What Goes Around, Comes Around
Neighbors in the previously quiet New York City neighborhood of Nolita complain about the raucous, late-night trance music and crowds at the recently opened Delicatessen, according to an August New York Post story, but with little success. However, 10 of the apartments next door happen to look directly down upon the club's architectural signature, a see-through ceiling, and at least one resident has taken to relieving himself out his window, splattering the roof. (Another of the residents, though, said that when the man misfires, it ruins his air-conditioning unit.)
(1) In September, alleged flasher Patrick Dodenhoff, 39, fled after a report of indecent exposure, and police chased him from Atascadero, Calif., south to Pismo Beach, and finally caught up with and arrested him at a well-known local nude beach. (2) As urban Detroit continues its decline, with an estimated 5,000 residents fleeing annually, it is not just living people who leave. Dead bodies depart, as well, at a rate of 500 a year, according to an August Detroit News report, as relatives unwilling to travel to the crumbling city's cemeteries have their loved ones disinterred and relocated.
People Different From Us
Christina Downs, 24, of Portsmouth, N.H., mounted a full-blown defense to the speeding ticket (44 mph in a 25 mph zone) she received in 2007 (even though the officer said Downs had arrogantly sped off again immediately afterward and had to be stopped a second time). Acting as her own lawyer, Downs filed motions and at a trial, put the officer through a meticulous, 96-point cross-examination about such matters as work schedule, training, engineering studies of road speeds, radar technology, weather conditions, traffic flow, and the use of a tuning fork to calibrate the radar device. The judge ruled against her, and in October 2008, the state Supreme Court ordered her to pay the $100 ticket.
Least Competent People
(1) A 38-year-old woman described as "very large," using the "abductor" thigh-tightening machine at the New York Sports Club in Harlem in July, failed to dismount properly, according to a witness, and was "sling-shot" off, across the room, startling other gym users. Paramedics had to use a "Stokes basket" instead of a regular stretcher to carry her out, according to the New York Post. (2) Also in July, in Kokomo, Ind., pastor Jeff Harlow attempted to illustrate a sermon on "unity" by riding a dirt bike onto the stage in front of the congregation at Crossroads Community Church. However, he lost control, fell off the stage and broke his wrist.

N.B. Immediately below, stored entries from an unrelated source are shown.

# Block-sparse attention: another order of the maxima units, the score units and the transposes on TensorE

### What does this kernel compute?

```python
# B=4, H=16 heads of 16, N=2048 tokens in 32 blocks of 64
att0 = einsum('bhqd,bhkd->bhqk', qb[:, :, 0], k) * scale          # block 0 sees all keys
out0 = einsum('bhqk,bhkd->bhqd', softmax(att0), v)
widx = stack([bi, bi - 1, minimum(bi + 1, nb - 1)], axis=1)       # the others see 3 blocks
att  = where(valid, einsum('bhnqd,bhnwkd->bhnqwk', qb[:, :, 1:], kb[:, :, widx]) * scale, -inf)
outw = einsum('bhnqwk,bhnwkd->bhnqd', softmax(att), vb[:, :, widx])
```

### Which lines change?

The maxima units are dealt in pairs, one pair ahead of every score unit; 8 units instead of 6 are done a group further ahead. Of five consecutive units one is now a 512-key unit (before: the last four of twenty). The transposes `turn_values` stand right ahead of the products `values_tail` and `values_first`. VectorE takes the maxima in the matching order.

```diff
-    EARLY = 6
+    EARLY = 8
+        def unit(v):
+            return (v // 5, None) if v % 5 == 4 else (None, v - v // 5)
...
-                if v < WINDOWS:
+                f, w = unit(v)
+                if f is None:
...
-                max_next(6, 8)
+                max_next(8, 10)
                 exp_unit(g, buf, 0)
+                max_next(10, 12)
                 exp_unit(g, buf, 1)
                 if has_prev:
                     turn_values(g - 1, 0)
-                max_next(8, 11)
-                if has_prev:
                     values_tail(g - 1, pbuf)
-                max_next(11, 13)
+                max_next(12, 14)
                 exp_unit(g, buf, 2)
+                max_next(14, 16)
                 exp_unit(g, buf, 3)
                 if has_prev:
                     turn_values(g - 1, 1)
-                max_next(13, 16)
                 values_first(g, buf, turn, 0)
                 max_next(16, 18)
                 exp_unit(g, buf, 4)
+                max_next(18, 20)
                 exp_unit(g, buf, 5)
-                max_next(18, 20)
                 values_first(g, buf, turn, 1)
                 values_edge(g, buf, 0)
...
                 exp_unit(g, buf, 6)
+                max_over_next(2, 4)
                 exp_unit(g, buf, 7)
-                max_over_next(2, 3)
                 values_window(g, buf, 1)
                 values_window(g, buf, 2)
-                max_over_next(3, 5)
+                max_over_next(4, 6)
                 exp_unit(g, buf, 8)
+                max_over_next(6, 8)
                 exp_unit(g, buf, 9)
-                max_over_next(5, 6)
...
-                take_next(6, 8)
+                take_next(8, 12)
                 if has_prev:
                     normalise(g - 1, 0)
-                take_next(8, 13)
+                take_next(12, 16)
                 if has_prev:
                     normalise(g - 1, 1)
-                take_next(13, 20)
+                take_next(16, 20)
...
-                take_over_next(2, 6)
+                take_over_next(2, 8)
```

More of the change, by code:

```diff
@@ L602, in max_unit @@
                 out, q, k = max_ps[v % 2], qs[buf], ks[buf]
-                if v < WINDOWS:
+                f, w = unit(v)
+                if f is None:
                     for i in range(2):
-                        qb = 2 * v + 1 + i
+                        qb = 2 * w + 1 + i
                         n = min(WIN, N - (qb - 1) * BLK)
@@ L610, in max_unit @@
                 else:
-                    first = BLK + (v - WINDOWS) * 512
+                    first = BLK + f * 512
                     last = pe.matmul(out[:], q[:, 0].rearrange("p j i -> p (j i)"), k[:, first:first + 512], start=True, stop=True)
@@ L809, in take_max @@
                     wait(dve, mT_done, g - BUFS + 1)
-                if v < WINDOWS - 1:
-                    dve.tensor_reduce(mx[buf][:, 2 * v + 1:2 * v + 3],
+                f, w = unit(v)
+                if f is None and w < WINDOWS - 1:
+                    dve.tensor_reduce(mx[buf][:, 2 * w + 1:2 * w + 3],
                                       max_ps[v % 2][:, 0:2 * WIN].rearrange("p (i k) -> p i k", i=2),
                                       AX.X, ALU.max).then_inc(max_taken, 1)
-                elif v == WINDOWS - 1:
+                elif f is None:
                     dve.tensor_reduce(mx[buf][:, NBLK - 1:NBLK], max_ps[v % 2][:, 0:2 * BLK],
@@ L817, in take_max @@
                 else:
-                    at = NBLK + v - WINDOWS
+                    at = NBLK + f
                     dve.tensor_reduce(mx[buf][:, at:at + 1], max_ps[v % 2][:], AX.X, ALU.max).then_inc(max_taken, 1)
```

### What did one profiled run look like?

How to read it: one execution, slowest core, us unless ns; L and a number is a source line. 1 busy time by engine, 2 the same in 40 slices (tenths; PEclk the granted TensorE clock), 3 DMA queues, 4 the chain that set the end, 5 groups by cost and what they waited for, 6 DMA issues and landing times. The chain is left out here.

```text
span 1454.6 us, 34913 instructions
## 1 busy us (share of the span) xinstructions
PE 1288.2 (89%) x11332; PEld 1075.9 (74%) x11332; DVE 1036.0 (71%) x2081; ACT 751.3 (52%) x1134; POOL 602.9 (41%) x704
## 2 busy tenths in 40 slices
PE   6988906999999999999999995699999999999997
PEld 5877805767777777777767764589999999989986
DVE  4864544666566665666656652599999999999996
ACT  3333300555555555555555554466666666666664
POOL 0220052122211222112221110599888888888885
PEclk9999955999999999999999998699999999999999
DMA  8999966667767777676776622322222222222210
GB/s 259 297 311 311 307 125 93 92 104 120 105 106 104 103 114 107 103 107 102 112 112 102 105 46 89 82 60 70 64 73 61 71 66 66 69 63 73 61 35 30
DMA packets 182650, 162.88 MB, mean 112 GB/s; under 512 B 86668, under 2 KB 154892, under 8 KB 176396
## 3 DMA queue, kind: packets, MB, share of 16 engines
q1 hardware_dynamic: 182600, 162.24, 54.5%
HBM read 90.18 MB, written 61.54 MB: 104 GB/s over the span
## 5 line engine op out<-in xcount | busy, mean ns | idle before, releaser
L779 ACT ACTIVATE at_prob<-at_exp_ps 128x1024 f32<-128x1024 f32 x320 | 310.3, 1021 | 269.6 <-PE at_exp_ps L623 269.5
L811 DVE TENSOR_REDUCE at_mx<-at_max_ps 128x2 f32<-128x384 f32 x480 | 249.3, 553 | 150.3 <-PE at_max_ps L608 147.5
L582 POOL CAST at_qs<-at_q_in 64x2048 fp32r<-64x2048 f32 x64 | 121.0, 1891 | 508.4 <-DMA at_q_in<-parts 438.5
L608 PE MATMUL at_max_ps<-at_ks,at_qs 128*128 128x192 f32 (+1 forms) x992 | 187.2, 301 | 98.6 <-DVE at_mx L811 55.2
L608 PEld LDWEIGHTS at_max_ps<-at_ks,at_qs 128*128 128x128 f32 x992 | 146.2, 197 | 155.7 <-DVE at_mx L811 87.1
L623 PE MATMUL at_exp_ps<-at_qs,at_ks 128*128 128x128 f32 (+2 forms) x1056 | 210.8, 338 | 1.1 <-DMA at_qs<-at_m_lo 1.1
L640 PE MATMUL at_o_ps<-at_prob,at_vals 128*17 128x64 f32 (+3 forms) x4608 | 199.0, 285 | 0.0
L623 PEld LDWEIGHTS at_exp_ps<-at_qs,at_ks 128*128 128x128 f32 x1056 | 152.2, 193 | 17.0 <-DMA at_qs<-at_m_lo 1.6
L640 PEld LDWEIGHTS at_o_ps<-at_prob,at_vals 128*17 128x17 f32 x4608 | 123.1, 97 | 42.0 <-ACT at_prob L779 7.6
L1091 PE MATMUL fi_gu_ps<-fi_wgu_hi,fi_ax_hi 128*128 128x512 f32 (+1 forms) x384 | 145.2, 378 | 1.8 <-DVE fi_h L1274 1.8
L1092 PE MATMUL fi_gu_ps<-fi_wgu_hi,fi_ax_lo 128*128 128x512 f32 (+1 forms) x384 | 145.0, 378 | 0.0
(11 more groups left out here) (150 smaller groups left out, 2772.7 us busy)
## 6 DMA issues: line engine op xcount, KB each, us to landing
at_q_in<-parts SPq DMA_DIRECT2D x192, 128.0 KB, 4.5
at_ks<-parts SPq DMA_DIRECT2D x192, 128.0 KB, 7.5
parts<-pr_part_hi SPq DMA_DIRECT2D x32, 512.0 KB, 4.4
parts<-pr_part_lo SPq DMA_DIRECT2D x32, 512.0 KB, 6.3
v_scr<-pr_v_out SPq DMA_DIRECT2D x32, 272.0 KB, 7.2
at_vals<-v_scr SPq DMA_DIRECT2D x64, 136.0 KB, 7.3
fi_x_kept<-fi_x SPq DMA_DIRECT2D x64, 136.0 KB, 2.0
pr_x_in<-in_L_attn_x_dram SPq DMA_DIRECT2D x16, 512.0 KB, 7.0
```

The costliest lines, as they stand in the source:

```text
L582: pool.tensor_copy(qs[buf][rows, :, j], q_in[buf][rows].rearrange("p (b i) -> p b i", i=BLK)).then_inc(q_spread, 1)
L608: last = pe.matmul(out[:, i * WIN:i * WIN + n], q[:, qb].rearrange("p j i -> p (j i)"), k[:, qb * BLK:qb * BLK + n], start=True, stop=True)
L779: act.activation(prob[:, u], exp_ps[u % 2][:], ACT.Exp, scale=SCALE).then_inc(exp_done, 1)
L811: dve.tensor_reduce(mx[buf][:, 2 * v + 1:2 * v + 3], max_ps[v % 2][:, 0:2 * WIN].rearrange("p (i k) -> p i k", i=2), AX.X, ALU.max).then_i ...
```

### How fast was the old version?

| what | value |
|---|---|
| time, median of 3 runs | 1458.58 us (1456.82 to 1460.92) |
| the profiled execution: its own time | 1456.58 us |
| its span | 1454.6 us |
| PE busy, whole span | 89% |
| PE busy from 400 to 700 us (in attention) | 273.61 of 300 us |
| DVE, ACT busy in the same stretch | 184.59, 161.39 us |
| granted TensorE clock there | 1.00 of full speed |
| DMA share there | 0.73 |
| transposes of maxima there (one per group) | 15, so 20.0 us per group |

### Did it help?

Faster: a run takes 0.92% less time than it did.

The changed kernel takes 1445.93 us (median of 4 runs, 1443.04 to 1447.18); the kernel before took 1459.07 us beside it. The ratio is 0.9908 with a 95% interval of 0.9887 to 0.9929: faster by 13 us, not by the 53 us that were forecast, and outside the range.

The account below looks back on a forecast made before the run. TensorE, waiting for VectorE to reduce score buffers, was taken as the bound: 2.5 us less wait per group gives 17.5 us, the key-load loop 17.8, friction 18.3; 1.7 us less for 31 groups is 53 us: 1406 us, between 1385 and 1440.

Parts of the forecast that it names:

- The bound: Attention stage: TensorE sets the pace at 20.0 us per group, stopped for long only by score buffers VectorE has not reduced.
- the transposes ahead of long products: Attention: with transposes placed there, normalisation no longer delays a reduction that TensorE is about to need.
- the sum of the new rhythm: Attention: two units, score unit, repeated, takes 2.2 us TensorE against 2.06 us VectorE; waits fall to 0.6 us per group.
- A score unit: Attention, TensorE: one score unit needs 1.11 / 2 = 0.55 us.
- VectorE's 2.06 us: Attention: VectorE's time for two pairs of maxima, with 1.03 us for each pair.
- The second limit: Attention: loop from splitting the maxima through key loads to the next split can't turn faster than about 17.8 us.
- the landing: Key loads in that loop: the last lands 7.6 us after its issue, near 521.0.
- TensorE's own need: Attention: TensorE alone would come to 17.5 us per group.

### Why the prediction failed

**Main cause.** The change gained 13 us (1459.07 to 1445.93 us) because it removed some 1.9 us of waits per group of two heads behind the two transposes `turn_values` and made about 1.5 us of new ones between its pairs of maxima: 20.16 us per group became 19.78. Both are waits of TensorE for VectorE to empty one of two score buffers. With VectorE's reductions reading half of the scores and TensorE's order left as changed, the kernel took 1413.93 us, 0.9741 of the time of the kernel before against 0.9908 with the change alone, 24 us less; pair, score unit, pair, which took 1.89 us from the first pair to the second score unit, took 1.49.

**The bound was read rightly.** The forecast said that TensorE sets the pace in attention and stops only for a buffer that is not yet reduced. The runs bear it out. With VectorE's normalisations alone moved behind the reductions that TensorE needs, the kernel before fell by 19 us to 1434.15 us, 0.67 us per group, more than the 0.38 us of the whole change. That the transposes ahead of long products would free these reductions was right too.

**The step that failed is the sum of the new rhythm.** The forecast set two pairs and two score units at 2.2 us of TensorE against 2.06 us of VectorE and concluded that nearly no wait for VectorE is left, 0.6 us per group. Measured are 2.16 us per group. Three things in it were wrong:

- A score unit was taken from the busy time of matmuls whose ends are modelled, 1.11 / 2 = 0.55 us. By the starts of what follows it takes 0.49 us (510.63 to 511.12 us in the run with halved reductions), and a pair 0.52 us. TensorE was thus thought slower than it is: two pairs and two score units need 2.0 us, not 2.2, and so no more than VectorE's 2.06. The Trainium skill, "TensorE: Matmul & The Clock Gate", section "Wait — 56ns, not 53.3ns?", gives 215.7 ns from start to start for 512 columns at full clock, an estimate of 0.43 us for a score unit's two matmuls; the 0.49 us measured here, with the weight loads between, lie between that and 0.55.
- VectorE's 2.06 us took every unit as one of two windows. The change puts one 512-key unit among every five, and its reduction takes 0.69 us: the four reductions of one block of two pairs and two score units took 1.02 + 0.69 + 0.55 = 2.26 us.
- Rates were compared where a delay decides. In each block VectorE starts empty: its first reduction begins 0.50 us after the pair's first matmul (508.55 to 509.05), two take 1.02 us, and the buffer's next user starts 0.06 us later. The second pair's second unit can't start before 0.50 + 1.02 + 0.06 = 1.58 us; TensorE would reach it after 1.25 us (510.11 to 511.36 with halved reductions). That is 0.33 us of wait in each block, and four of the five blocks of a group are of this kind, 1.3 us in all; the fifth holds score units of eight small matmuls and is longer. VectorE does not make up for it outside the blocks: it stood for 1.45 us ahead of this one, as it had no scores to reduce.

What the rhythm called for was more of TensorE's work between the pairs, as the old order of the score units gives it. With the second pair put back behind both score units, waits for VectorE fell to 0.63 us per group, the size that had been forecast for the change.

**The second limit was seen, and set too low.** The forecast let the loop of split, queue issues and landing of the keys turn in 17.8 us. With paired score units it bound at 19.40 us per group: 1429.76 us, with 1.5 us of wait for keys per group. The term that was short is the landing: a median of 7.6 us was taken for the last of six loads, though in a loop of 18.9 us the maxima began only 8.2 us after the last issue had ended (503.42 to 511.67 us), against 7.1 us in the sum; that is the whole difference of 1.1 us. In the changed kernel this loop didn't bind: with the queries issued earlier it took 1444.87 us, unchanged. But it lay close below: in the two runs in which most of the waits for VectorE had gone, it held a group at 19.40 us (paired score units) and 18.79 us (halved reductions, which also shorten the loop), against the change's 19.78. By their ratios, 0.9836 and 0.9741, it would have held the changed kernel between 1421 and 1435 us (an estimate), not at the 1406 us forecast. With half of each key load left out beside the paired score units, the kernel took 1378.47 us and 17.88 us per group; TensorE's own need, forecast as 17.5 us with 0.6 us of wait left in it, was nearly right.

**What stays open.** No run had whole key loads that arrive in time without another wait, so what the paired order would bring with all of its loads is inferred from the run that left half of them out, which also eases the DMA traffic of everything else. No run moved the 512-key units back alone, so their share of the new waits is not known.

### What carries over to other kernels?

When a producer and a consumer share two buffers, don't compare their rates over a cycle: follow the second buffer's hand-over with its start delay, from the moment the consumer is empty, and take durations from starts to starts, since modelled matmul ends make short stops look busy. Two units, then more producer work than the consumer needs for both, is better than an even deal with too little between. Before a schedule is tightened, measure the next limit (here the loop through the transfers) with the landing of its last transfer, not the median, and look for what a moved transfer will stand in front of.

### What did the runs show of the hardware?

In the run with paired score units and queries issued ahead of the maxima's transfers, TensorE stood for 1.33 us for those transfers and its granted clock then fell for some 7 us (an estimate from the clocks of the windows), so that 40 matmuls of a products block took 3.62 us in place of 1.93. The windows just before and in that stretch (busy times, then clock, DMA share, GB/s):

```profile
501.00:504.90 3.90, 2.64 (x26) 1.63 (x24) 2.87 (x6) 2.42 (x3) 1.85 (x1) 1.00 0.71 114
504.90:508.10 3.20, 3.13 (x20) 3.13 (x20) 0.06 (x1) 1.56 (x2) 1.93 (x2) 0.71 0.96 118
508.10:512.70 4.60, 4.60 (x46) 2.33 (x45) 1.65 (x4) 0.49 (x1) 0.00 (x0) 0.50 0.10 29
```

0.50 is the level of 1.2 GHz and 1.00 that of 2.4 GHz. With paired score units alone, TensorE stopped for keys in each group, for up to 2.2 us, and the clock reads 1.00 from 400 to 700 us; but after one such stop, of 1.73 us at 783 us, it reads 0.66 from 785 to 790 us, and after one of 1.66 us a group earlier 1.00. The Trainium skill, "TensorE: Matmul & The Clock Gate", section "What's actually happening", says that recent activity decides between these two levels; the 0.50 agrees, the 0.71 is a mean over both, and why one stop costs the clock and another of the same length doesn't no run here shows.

Food engineers in Japan, especially, are notorious for their odd-flavored ice creams that challenge the palate, as News of the Weird has noted several times. In August, voters at the Taste of Britain festival selected their own regional favorites, some of which rivaled Japan's (e.g., ice creams of sausage and mash, pork pie, cheddar cheese, Worcestershire sauce, Welsh rarebit and even haggis). The Japanese still love their ice cream, though. Among the flavors at this year's Yokohama Ice Cream Expo in August (celebrating the 130th anniversary of ice cream in Japan) were beef tongue, octopus, eel and beer.
Scenes of the Surreal
According to the Palais de Justice in Paris, a recent preliminary hearing marked the first time in France, and perhaps in the world, in which a dog had been called as a formal witness in a murder case. "Scooby Doo" was brought into the courtroom so that a judge could watch how he reacted when he approached the defendant, who was accused of killing Scooby's master, and according to a dispatch in London's Daily Telegraph, the dog "barked furiously," helping convince the judge to set the case for trial.